▶ [Work required] Locate the word "astype" in the data below, then copy every line that holds it.

▶ [Exercise inputs]

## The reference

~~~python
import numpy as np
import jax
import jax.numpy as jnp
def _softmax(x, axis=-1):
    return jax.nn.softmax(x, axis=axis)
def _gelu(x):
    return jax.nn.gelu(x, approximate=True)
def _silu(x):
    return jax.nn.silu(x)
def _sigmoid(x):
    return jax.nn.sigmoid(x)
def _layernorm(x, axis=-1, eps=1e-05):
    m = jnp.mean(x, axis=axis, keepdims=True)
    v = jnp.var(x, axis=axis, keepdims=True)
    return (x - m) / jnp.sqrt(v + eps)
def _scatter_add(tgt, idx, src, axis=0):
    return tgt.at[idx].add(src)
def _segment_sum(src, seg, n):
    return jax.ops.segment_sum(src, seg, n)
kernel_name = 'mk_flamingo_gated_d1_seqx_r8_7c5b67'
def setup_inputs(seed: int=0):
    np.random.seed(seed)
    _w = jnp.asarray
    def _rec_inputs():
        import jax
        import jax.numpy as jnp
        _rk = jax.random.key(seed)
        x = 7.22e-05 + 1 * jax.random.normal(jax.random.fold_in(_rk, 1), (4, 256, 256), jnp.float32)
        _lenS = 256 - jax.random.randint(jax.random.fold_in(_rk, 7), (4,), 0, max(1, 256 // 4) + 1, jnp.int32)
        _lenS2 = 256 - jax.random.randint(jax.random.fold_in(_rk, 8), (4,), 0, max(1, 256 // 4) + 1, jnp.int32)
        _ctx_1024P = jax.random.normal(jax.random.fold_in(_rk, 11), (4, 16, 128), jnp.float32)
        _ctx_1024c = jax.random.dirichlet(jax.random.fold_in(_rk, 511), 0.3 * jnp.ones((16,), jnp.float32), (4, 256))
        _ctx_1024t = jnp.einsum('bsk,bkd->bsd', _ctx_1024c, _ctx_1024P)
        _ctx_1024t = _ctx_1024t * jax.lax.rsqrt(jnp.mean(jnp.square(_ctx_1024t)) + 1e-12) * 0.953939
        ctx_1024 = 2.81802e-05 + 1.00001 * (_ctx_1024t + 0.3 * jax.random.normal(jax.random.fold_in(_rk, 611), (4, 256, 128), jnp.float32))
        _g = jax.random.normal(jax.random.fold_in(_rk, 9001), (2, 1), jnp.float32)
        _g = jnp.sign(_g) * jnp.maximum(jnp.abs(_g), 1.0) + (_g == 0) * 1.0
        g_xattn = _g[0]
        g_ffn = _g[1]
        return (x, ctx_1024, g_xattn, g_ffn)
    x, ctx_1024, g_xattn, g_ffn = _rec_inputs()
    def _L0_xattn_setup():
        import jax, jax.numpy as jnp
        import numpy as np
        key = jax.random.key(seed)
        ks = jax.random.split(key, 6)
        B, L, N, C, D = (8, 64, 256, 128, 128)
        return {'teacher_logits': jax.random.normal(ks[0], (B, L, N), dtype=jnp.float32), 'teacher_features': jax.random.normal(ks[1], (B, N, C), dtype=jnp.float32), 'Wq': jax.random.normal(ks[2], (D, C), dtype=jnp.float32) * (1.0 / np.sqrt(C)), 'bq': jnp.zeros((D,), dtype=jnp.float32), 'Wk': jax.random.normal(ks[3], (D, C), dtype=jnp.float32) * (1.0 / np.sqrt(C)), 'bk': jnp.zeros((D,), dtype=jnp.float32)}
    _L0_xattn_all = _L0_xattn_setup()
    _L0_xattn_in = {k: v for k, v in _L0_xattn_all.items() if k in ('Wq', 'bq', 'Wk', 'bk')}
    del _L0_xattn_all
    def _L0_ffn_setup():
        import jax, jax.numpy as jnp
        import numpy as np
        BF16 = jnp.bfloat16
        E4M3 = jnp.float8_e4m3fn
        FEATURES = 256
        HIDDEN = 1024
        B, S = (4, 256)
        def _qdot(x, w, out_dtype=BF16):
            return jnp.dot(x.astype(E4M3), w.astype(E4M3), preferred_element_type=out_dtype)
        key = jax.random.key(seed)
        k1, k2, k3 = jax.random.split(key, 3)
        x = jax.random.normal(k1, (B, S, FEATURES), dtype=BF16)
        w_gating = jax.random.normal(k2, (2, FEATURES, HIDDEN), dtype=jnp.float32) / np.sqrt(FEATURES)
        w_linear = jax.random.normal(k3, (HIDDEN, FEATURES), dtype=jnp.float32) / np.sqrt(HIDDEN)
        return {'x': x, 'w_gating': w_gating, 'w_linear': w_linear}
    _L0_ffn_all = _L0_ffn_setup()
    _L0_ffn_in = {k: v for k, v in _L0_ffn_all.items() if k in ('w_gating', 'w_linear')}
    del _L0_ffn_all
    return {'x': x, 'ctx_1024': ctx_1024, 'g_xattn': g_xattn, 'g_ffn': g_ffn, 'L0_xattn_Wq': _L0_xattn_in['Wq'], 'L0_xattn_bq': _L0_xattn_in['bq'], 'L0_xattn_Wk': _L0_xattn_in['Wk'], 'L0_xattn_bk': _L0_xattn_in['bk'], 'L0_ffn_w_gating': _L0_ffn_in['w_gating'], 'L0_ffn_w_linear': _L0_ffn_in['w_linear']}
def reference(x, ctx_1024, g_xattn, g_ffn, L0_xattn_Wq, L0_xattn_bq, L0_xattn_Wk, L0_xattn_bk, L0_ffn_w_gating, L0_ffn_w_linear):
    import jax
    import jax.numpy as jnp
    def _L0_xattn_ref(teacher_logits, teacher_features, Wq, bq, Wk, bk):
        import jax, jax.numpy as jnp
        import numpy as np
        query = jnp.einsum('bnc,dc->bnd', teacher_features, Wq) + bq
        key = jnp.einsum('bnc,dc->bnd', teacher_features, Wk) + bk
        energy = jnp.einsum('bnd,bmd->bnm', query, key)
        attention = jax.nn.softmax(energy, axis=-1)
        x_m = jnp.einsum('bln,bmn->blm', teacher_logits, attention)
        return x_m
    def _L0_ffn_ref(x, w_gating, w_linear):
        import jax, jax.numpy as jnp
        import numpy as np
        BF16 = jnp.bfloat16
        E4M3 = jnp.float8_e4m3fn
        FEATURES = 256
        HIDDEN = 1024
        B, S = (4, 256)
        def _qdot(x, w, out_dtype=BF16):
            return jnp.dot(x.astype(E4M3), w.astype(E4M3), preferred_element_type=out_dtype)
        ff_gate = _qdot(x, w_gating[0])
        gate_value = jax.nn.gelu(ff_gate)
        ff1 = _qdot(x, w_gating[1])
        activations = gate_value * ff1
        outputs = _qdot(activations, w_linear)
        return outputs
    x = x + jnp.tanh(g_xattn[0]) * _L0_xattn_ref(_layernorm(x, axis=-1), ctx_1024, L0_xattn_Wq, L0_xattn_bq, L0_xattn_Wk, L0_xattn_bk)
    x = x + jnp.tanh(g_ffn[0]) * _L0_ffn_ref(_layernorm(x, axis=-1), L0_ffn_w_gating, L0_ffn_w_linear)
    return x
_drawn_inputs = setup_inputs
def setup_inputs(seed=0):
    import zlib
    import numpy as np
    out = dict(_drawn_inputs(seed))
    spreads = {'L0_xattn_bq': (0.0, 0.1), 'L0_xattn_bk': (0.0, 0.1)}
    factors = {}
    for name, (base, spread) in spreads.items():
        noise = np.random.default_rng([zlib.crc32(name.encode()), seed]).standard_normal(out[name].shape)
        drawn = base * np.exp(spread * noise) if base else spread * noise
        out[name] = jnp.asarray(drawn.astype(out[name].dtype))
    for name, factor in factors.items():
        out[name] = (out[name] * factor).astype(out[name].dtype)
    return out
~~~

▶ [The completed task]
            return jnp.dot(x.astype(E4M3), w.astype(E4M3), preferred_element_type=out_dtype)
            return jnp.dot(x.astype(E4M3), w.astype(E4M3), preferred_element_type=out_dtype)
        out[name] = jnp.asarray(drawn.astype(out[name].dtype))
        out[name] = (out[name] * factor).astype(out[name].dtype)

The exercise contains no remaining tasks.